Model Export for Serving


In [23]:
!mkdir /content/serving_model_dir

serving_model_dir = "/content/serving_model_dir"

pusher = Pusher(
    model=trainer.outputs['model'],
    model_blessing=evaluator.outputs['blessing'],
    push_destination=pusher_pb2.PushDestination(
        filesystem=pusher_pb2.PushDestination.Filesystem(
            base_directory=serving_model_dir)))

context.run(pusher)


Out[23]:
ExecutionResult at 0x7f57bbb15828
.execution_id10
.component
.component.inputs
['model']
['model_blessing']
.component.outputs
['pushed_model']

Test your Exported Model


In [24]:
def _bytes_feature(value):
    return tf.train.Feature(bytes_list=tf.train.BytesList(value=[value]))

push_uri = pusher.outputs.model_push.get()[0].uri
latest_version = max(os.listdir(push_uri))
latest_version_path = os.path.join(push_uri, latest_version)
loaded_model = tf.saved_model.load(latest_version_path)

example_str = b"This is the finest show ever produced for TV. Each episode is a triumph. The casting, the writing, the timing are all second to none. This cast performs miracles."
example = tf.train.Example(features=tf.train.Features(feature={
    'text': _bytes_feature(example_str)}))

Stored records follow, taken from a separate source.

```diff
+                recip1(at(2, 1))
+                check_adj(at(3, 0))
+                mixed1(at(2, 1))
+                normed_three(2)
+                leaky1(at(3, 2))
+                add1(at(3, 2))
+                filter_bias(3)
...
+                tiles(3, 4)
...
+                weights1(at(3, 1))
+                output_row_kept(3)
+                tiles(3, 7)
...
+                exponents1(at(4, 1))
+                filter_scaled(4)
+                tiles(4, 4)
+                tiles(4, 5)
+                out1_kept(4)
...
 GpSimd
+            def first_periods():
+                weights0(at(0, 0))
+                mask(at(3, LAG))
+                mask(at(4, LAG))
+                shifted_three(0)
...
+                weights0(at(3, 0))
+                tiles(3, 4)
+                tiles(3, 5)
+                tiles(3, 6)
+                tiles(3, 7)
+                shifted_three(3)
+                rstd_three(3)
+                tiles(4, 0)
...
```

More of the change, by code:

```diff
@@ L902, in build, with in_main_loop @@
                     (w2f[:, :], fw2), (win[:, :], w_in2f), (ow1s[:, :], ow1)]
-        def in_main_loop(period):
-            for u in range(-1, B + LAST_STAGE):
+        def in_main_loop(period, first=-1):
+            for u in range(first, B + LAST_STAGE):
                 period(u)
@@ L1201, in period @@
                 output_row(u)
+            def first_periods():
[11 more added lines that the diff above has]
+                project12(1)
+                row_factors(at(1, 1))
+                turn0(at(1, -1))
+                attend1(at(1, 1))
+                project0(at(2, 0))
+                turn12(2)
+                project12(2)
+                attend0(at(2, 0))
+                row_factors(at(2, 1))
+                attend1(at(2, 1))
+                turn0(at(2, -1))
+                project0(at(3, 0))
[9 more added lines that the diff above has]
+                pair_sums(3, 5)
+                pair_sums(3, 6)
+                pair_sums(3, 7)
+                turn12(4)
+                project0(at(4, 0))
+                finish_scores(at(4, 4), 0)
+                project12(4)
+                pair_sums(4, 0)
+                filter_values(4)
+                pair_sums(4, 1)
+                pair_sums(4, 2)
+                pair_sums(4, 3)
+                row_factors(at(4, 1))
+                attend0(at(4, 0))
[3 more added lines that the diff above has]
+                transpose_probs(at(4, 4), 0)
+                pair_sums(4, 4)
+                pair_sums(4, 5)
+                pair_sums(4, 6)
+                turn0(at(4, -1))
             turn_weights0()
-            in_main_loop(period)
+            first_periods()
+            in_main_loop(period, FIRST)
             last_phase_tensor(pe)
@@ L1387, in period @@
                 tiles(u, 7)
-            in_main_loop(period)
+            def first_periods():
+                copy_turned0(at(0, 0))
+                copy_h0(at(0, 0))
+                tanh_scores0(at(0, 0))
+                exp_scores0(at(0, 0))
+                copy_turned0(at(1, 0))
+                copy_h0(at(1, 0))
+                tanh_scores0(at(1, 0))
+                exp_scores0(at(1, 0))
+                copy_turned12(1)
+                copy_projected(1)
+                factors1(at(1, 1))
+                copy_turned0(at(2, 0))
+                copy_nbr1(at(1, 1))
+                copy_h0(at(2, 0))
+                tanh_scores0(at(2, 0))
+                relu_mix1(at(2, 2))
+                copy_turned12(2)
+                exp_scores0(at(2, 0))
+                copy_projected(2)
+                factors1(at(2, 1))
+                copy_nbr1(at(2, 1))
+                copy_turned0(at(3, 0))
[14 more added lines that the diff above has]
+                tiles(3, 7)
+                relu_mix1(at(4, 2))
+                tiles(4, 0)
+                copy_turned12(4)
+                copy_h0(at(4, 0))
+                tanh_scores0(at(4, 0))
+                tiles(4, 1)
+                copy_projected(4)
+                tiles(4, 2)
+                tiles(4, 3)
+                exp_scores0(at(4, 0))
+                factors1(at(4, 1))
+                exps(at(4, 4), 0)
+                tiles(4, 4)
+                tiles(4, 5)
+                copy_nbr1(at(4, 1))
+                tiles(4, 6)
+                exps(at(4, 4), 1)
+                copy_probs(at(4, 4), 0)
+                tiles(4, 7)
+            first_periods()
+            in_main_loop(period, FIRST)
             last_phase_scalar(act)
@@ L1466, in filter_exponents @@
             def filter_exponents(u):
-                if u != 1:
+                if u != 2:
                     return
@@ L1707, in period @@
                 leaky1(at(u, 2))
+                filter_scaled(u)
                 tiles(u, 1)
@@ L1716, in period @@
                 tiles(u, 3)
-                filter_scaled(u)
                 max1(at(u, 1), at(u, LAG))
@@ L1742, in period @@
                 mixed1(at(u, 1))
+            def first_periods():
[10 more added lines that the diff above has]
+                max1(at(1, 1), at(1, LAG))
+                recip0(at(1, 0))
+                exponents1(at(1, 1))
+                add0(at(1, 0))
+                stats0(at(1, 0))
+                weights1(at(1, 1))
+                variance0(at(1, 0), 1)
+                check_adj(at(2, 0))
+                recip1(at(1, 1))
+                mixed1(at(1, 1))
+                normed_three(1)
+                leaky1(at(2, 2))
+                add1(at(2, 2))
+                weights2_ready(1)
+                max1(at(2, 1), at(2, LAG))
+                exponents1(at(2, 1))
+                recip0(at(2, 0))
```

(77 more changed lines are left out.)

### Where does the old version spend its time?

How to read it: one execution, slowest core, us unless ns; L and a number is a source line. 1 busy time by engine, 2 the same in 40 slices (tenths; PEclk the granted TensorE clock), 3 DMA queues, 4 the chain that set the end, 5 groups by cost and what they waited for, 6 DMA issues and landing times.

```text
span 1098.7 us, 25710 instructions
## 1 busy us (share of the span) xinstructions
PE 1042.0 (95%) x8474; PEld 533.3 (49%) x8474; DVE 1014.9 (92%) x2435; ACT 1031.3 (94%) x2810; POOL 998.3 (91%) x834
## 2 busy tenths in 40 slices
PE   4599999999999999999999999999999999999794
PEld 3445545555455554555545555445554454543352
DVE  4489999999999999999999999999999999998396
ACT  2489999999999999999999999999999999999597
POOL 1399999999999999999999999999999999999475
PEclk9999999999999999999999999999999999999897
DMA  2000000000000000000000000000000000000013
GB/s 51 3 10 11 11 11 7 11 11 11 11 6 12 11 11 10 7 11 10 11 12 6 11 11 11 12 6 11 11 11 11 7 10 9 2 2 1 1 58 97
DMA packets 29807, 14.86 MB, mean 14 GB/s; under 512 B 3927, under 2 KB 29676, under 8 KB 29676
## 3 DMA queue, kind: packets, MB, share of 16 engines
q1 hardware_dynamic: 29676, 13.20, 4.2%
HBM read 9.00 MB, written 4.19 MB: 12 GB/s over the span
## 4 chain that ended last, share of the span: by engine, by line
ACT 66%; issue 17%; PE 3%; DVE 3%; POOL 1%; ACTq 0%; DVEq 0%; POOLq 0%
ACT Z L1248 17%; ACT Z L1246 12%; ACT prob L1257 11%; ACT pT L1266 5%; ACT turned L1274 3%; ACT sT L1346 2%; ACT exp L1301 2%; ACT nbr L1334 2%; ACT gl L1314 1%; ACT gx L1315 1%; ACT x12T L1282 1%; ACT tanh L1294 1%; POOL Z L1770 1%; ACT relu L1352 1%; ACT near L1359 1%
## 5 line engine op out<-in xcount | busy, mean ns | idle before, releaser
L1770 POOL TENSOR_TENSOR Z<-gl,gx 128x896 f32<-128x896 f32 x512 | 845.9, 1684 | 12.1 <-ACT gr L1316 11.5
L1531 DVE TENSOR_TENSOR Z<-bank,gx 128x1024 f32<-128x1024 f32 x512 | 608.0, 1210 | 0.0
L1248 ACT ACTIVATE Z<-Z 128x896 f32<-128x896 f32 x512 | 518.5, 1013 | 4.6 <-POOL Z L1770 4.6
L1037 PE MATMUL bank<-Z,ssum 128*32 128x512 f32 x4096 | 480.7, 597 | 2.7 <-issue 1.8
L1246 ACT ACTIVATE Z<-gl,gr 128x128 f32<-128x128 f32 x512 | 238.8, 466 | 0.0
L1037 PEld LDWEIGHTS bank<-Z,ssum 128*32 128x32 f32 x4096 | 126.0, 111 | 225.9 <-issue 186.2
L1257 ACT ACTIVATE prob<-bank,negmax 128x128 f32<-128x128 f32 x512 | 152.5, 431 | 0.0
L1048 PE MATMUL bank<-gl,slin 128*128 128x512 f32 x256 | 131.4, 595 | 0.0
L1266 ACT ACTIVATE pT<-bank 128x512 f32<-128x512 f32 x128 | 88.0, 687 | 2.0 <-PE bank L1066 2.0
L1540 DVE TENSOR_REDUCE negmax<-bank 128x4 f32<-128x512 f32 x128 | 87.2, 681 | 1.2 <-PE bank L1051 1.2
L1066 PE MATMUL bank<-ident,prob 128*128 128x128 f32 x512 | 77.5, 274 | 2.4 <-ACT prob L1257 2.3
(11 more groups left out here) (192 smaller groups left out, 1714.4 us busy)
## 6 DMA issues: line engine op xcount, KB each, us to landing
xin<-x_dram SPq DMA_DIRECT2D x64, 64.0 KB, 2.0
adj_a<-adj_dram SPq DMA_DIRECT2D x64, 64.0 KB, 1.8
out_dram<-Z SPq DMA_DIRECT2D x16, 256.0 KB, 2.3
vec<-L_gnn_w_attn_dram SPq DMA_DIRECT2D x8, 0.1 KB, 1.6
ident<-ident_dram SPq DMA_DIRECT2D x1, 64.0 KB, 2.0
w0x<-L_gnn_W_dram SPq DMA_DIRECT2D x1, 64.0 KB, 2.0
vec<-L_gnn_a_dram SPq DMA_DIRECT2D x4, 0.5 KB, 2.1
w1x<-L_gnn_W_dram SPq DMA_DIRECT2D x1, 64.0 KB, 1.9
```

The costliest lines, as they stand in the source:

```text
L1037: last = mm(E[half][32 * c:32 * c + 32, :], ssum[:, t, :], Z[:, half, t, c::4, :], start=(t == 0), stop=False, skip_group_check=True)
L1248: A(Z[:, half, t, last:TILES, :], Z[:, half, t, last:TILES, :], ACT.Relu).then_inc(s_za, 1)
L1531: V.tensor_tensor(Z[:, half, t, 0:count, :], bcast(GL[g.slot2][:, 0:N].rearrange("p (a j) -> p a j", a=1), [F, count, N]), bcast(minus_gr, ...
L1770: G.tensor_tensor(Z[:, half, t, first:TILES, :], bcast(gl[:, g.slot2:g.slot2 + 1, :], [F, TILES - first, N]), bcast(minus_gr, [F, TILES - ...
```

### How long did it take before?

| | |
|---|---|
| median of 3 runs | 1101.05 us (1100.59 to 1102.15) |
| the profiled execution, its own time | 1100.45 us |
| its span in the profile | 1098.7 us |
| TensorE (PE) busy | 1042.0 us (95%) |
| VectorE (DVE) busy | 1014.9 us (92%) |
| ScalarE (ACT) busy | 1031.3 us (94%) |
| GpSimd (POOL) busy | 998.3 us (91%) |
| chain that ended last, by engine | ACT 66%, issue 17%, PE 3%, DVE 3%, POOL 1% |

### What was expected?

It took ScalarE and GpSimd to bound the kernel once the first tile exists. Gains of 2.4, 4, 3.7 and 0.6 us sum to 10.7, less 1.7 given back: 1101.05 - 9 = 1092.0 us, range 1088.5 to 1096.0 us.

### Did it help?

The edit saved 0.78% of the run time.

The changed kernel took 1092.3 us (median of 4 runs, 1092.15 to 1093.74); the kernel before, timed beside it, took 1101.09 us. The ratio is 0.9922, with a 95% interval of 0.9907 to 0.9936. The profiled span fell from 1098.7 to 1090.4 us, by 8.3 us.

serialized_example = example.SerializeToString()
f = loaded_model.signatures["serving_default"]
print(f(tf.constant([serialized_example])))


{'outputs': <tf.Tensor: shape=(1, 1), dtype=float32, numpy=array([[0.7497024]], dtype=float32)>}

Upload the Exported Model to GDrive


In [32]:
from google.colab import drive
drive.mount('/content/drive')

!mkdir /content/drive/My\ Drive/exported_model
!cp -r {pusher.outputs.model_push.get()[0].uri} /content/drive/My\ Drive/exported_model/

drive.flush_and_unmount()
print('Exported model has been uploaded to your Google Drive.')


Drive already mounted at /content/drive; to attempt to forcibly remount, call drive.mount("/content/drive", force_remount=True).
mkdir: cannot create directory ‘/content/drive/My Drive/exported_model’: File exists
Exported model has been uploaded to your Google Drive.